PRIMARY OBJECTIVES:
I. To evaluate the objective response rate (ORR), based on Response Evaluation Criteria in Solid Tumors (RECIST, version 1.1), of pembrolizumab in combination with letrozole and palbociclib in patients with newly diagnosed metastatic estrogen receptor (ER) positive (+) human epidermal growth factor receptor (HER)2 negative (-) breast cancer, and determine if the addition of pembrolizumab to letrozole and palbociclib combination can achieve an improved response rate (ORR = complete response \[CR\] + partial response \[PR\]) measured from the study baseline, based on RECIST version 1.1.
II. To evaluate the clinical response rate (CR or PR via RECIST 1.1). (Cohort 3) III. To evaluate dynamic changes in host peripheral blood in predicting response to treatment: CD8+ EMRA T cells; CD4+ EM T cells; classic monocytes (CD14+ CD16-) and non-classic monocytes (CD14Dim- CD16+). (Cohort 3)
SECONDARY OBJECTIVES:
I. To determine the safety and tolerability of adding pembrolizumab (200 mg every 3 weeks) to letrozole (2.5 mg) and palbociclib (125 mg, 3 weeks on, one week off) in patients with metastatic ER+HER2- breast cancer.
II. To evaluate the CR rate.

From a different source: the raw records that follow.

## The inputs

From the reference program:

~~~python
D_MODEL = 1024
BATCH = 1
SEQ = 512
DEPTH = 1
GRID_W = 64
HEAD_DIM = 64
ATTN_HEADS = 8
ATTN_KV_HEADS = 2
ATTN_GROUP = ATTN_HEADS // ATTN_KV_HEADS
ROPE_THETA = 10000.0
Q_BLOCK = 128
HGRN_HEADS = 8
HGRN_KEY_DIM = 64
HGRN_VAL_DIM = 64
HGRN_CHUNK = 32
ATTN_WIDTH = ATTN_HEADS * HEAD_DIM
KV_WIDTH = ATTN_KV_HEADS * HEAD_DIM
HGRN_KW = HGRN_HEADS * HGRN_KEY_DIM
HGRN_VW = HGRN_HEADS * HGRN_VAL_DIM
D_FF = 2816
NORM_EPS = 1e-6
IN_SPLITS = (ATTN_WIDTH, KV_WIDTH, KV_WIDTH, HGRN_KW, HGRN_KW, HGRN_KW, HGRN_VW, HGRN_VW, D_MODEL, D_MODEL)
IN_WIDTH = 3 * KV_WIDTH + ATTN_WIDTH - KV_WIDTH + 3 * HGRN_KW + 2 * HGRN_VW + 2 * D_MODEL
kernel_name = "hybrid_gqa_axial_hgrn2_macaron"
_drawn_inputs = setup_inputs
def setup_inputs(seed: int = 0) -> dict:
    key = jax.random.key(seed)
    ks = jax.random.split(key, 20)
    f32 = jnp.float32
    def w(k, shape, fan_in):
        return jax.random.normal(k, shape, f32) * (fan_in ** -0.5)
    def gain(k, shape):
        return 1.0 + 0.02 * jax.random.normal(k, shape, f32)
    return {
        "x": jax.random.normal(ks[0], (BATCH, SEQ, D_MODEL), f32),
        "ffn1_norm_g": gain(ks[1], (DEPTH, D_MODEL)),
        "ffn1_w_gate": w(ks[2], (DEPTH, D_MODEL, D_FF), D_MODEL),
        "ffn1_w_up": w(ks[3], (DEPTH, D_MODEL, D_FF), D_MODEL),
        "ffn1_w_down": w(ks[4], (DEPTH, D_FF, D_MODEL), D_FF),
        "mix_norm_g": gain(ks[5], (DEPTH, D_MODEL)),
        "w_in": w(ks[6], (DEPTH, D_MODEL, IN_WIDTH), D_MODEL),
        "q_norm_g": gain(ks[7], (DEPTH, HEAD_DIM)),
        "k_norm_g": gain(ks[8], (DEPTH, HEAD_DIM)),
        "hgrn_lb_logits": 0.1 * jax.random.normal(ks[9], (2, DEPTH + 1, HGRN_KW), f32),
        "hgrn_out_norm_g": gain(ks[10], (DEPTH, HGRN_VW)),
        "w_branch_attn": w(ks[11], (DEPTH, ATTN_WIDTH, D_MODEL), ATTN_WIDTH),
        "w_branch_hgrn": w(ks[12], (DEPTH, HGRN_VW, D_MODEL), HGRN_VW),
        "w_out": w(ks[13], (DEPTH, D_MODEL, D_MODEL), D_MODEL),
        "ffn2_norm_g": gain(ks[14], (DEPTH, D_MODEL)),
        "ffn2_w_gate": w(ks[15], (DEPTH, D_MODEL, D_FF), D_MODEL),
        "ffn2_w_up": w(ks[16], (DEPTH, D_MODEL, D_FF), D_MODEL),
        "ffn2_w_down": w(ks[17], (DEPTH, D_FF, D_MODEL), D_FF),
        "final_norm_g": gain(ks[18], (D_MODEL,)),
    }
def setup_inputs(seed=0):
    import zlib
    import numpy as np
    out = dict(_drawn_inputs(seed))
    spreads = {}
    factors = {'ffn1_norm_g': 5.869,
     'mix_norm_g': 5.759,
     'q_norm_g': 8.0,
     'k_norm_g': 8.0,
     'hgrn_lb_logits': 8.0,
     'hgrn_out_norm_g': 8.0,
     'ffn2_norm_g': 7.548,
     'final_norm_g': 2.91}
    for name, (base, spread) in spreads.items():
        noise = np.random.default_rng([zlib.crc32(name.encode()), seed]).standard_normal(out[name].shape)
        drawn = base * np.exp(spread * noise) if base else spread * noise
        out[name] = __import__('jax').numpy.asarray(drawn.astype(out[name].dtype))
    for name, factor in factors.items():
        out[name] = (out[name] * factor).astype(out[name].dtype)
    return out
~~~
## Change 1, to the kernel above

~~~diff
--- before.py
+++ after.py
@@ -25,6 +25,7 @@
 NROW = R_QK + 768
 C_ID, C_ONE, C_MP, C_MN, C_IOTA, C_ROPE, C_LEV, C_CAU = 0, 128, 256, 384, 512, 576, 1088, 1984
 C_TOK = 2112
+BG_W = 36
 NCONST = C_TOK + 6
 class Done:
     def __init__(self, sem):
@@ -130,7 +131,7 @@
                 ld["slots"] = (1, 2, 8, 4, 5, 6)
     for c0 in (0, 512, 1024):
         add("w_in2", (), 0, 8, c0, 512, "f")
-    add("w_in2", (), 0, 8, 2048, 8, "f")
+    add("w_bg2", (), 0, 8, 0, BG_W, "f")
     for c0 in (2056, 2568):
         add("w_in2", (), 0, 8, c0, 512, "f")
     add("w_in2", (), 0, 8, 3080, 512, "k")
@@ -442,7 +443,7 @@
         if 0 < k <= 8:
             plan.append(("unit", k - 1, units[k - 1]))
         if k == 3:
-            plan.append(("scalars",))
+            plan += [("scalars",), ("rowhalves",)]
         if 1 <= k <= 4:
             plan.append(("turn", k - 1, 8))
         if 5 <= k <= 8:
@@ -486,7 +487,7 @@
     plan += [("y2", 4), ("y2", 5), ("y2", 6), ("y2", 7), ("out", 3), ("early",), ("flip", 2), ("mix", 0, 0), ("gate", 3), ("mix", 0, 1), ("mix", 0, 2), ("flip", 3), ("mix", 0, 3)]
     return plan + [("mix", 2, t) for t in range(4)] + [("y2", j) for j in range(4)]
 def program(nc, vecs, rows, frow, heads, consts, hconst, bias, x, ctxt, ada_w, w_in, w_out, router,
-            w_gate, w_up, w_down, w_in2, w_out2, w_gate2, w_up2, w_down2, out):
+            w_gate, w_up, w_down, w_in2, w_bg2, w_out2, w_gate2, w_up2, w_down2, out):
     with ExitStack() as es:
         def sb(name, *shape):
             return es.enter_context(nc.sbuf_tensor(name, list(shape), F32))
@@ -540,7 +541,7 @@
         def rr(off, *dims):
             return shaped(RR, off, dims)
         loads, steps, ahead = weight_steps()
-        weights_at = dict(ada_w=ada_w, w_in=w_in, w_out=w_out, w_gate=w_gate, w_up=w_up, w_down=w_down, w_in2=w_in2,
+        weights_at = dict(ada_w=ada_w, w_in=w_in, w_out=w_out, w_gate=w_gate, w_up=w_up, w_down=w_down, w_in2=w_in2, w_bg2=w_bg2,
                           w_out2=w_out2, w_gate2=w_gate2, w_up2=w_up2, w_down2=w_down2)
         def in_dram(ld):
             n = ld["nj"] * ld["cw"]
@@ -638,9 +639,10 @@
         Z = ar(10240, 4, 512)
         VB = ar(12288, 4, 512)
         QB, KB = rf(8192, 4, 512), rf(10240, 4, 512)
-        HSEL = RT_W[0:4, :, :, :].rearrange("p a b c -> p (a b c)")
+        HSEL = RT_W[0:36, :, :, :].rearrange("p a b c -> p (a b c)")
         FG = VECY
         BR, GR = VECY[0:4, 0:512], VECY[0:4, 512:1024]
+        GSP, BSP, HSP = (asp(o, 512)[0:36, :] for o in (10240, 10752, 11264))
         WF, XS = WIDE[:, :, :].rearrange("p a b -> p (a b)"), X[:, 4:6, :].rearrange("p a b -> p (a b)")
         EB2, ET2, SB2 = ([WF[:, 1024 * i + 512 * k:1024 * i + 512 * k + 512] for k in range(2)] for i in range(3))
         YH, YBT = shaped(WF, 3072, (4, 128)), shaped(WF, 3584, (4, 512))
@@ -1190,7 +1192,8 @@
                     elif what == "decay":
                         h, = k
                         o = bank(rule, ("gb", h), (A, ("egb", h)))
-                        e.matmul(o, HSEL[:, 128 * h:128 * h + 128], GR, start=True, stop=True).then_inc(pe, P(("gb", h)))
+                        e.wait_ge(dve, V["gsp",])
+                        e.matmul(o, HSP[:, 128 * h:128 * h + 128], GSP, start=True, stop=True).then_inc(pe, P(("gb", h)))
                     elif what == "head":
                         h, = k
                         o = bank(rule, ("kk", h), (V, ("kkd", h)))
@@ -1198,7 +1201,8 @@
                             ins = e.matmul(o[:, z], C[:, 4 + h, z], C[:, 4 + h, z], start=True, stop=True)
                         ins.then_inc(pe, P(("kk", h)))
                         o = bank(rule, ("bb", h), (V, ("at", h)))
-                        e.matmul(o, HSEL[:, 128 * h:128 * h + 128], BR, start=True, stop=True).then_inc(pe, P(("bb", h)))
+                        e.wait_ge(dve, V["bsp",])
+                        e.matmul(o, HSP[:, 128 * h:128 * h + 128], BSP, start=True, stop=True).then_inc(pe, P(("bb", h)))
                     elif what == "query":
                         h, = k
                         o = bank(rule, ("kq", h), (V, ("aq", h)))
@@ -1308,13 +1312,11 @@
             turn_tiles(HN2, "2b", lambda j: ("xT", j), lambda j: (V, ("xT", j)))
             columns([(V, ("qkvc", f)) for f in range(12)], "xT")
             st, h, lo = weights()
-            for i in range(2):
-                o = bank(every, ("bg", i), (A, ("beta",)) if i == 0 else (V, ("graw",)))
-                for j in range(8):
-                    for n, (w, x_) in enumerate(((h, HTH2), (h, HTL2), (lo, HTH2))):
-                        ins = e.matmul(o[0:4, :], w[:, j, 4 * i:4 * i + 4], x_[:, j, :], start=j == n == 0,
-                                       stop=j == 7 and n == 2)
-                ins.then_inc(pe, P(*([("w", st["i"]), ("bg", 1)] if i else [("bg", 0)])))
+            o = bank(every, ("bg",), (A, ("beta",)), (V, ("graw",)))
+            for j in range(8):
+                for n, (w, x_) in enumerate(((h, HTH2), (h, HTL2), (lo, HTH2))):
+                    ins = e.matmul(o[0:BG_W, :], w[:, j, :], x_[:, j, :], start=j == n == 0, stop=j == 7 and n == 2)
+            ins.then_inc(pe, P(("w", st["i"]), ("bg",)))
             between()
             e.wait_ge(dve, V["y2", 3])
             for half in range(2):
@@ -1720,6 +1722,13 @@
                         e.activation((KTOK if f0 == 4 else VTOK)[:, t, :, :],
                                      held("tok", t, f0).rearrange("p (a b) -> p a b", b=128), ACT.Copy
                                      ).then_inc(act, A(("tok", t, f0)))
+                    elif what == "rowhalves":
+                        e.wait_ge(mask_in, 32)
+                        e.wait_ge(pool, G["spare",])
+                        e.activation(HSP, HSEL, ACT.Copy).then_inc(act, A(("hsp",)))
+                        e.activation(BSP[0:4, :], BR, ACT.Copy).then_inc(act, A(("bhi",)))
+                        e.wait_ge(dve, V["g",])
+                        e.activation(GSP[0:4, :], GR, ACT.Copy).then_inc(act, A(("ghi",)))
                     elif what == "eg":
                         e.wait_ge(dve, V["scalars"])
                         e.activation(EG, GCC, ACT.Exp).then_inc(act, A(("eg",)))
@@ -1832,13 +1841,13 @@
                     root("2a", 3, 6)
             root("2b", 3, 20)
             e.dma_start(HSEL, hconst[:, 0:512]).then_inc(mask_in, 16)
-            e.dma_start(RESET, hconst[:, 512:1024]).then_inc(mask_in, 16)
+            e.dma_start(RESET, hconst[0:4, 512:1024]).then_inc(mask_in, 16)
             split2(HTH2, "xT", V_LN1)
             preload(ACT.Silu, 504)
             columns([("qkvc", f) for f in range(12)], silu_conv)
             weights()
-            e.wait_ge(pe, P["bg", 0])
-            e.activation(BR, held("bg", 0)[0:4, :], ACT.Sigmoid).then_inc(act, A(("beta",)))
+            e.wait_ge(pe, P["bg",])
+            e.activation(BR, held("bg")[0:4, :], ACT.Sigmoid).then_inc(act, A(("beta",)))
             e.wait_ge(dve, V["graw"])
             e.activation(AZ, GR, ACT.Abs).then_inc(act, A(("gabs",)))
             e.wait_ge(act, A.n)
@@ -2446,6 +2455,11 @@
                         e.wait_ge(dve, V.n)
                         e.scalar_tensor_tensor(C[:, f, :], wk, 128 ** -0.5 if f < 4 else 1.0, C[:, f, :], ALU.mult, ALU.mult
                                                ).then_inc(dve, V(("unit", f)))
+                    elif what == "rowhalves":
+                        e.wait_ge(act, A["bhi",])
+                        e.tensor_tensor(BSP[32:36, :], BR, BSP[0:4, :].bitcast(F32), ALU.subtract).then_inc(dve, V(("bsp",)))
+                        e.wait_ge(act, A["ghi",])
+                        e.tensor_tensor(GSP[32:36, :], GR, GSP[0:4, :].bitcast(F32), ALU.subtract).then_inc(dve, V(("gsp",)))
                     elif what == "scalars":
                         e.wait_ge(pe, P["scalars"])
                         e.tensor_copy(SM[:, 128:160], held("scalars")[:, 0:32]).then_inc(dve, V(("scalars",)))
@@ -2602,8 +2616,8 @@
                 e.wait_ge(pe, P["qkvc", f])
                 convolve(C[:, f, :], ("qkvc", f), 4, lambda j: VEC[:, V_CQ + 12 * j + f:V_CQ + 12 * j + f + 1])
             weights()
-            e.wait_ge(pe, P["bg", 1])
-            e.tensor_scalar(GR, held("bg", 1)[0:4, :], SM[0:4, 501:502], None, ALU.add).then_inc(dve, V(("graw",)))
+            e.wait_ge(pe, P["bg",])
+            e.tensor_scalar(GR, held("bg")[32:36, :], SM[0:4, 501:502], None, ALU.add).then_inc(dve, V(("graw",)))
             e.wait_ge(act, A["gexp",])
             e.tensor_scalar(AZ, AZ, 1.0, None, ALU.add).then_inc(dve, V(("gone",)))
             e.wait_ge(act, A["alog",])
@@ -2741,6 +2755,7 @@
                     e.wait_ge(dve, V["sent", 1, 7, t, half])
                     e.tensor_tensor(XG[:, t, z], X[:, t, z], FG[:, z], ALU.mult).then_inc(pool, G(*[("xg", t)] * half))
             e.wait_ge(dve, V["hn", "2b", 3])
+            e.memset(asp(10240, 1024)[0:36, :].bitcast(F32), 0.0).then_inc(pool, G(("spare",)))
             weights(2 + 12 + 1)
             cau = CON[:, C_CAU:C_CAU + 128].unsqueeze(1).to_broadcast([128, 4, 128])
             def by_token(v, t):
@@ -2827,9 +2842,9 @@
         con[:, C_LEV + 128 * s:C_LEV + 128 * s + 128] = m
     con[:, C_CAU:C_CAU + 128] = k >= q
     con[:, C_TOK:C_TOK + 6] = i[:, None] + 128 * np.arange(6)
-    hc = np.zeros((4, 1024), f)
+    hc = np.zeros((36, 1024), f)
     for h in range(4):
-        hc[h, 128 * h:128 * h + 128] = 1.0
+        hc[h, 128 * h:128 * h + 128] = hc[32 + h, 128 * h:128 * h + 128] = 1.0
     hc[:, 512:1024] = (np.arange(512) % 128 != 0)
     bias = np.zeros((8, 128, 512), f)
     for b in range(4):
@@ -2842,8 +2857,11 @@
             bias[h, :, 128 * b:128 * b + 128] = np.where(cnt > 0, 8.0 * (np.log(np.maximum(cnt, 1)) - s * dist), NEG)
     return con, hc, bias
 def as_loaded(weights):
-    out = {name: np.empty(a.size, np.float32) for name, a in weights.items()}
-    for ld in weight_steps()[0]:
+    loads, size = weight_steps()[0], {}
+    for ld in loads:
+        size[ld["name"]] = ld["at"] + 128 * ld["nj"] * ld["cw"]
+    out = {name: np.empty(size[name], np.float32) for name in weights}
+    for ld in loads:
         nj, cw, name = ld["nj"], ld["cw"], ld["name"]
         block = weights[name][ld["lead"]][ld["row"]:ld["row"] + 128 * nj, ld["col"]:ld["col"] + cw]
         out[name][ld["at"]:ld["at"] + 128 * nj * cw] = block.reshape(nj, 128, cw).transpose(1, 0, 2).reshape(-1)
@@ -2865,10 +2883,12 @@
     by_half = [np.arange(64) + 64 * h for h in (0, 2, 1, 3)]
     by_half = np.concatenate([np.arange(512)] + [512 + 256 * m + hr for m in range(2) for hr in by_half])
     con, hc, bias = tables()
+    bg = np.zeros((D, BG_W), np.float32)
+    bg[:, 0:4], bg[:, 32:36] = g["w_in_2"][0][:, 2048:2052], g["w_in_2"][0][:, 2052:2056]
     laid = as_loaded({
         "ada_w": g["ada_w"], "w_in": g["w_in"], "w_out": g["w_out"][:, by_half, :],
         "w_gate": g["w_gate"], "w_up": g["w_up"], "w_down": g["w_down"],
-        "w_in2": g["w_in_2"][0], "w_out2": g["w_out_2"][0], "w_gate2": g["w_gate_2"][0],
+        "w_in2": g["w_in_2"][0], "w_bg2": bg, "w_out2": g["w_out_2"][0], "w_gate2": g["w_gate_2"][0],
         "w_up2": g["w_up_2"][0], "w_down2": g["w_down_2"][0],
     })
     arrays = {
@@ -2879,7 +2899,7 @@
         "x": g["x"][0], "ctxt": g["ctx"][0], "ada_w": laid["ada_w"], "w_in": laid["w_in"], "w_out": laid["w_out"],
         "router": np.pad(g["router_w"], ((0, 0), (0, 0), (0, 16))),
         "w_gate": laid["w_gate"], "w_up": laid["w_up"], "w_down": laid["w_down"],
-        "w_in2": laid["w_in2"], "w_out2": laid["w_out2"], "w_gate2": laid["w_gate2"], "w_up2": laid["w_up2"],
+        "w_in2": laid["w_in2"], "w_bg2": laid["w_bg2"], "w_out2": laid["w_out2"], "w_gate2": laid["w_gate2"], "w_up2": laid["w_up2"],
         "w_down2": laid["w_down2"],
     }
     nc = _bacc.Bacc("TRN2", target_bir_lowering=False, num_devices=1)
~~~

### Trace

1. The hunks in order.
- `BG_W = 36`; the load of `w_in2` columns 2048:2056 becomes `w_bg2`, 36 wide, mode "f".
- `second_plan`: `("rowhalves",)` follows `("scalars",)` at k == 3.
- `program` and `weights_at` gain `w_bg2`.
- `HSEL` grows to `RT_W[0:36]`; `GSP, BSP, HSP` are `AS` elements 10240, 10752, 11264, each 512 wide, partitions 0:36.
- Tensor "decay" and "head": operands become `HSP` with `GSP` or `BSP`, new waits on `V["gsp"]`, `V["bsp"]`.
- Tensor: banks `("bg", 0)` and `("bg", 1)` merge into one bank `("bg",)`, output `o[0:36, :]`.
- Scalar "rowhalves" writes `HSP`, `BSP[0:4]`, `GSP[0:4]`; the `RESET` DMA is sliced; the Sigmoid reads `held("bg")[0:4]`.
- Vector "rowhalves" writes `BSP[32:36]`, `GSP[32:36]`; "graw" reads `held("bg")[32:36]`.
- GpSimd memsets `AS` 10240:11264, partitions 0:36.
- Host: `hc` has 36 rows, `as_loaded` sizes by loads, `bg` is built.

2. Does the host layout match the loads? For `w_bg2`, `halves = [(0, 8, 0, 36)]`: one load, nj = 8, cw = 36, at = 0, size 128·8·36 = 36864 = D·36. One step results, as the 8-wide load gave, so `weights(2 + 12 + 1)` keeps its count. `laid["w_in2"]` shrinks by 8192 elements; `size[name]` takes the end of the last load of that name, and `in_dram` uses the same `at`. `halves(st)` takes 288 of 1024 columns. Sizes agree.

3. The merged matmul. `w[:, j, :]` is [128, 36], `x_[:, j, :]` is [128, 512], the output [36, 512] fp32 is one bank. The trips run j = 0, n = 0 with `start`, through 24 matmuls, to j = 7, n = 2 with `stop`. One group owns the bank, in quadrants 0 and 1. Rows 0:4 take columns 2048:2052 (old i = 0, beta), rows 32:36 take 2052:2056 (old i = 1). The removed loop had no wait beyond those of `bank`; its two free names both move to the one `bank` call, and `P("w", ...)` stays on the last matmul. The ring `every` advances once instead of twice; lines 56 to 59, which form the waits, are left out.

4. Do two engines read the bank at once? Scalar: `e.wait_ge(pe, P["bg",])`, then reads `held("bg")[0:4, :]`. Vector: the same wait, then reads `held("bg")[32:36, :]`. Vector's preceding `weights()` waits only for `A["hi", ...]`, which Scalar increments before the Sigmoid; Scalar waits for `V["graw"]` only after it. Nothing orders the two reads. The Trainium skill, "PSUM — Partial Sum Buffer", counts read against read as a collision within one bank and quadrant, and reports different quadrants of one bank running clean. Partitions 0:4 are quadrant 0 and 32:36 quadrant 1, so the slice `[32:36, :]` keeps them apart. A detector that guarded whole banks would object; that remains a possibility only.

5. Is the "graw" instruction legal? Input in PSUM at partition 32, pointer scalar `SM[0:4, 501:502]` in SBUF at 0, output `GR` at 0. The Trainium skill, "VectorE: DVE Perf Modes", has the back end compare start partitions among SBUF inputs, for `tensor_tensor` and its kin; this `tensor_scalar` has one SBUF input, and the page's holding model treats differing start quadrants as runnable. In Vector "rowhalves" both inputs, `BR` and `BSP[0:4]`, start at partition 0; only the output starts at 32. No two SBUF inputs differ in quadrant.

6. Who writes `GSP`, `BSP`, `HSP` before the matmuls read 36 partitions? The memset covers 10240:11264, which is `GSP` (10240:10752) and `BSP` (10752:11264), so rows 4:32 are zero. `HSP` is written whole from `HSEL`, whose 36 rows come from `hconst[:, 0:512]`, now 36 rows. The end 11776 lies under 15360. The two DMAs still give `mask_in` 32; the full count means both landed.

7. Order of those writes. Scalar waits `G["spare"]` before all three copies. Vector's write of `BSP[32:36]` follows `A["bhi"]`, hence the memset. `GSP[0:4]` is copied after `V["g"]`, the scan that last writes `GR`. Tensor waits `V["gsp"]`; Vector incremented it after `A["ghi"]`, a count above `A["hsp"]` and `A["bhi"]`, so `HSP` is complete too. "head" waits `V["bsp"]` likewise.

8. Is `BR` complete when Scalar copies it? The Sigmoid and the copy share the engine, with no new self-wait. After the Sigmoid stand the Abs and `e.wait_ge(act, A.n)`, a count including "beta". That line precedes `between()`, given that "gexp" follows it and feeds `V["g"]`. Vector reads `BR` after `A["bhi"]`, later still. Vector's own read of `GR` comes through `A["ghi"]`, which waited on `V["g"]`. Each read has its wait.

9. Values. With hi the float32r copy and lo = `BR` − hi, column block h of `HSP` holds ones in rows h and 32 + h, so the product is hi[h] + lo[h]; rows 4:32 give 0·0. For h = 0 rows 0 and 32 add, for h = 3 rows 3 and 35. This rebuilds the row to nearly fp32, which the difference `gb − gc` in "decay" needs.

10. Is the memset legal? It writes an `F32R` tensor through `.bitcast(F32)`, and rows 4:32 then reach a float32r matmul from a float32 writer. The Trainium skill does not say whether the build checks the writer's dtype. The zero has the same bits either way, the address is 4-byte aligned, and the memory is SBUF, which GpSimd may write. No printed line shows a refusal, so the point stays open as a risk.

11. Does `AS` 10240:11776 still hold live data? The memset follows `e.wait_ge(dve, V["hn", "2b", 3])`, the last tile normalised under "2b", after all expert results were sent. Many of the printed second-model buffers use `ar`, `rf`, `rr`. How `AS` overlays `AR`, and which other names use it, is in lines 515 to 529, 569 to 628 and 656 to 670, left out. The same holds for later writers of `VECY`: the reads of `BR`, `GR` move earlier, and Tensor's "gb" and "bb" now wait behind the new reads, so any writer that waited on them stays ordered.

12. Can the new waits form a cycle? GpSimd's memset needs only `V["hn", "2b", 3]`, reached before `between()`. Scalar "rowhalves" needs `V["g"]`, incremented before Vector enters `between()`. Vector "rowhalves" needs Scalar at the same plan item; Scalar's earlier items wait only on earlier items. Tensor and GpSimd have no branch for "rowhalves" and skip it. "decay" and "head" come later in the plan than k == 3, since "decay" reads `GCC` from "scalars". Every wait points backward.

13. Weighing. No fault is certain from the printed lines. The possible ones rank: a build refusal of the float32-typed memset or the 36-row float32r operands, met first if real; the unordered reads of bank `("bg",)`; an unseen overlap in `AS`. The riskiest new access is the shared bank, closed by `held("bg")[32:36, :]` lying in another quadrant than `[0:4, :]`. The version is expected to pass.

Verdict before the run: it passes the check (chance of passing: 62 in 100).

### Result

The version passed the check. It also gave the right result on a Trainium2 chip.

III. To evaluate progression-free survival (PFS). IV. To evaluate overall survival (OS). V. To evaluate duration of response (DOR) using RECIST version 1.1. VI. To evaluate clinical benefit rate (CBR) using RECIST version 1.1. VII. To evaluate toxicities (using the National Cancer Institute \[NCI\] Common Terminology Criteria for Adverse Events \[CTCAE\], version 4.0) associated with the triple drug combination (pembrolizumab, letrozole, and palbociclib) in patients with metastatic ER+HER2- breast cancer.
VIII. To evaluate CR, PR, ORR, PFS, DOR, and CBR using immune-related Response Criteria in Solid Tumors (irRECIST); time to treatment failure will also be assessed.
IX. To further evaluate the safety/tolerability of the combination. (Cohort 3) X. To evaluate the PFS, DOR (time from documentation of tumor response to disease progression or death), overall survival (OS). (Cohort 3) XI. Cellular/humoral immune response by analyzing immune and stromal cell characteristics before and after treatment that correlate with clinical response. (Cohort 3) XII. Circulating tumor deoxyribonucleic acid (DNA) (ctDNA) changes. (Cohort 3)
EXPLORATORY OBJECTIVES:
I. To study cellular/humoral immune response by analyzing immune and stromal cell characteristics before and after treatment that correlate with clinical response; this includes programmed cell death 1 ligand 1 (PD-L1) expression levels.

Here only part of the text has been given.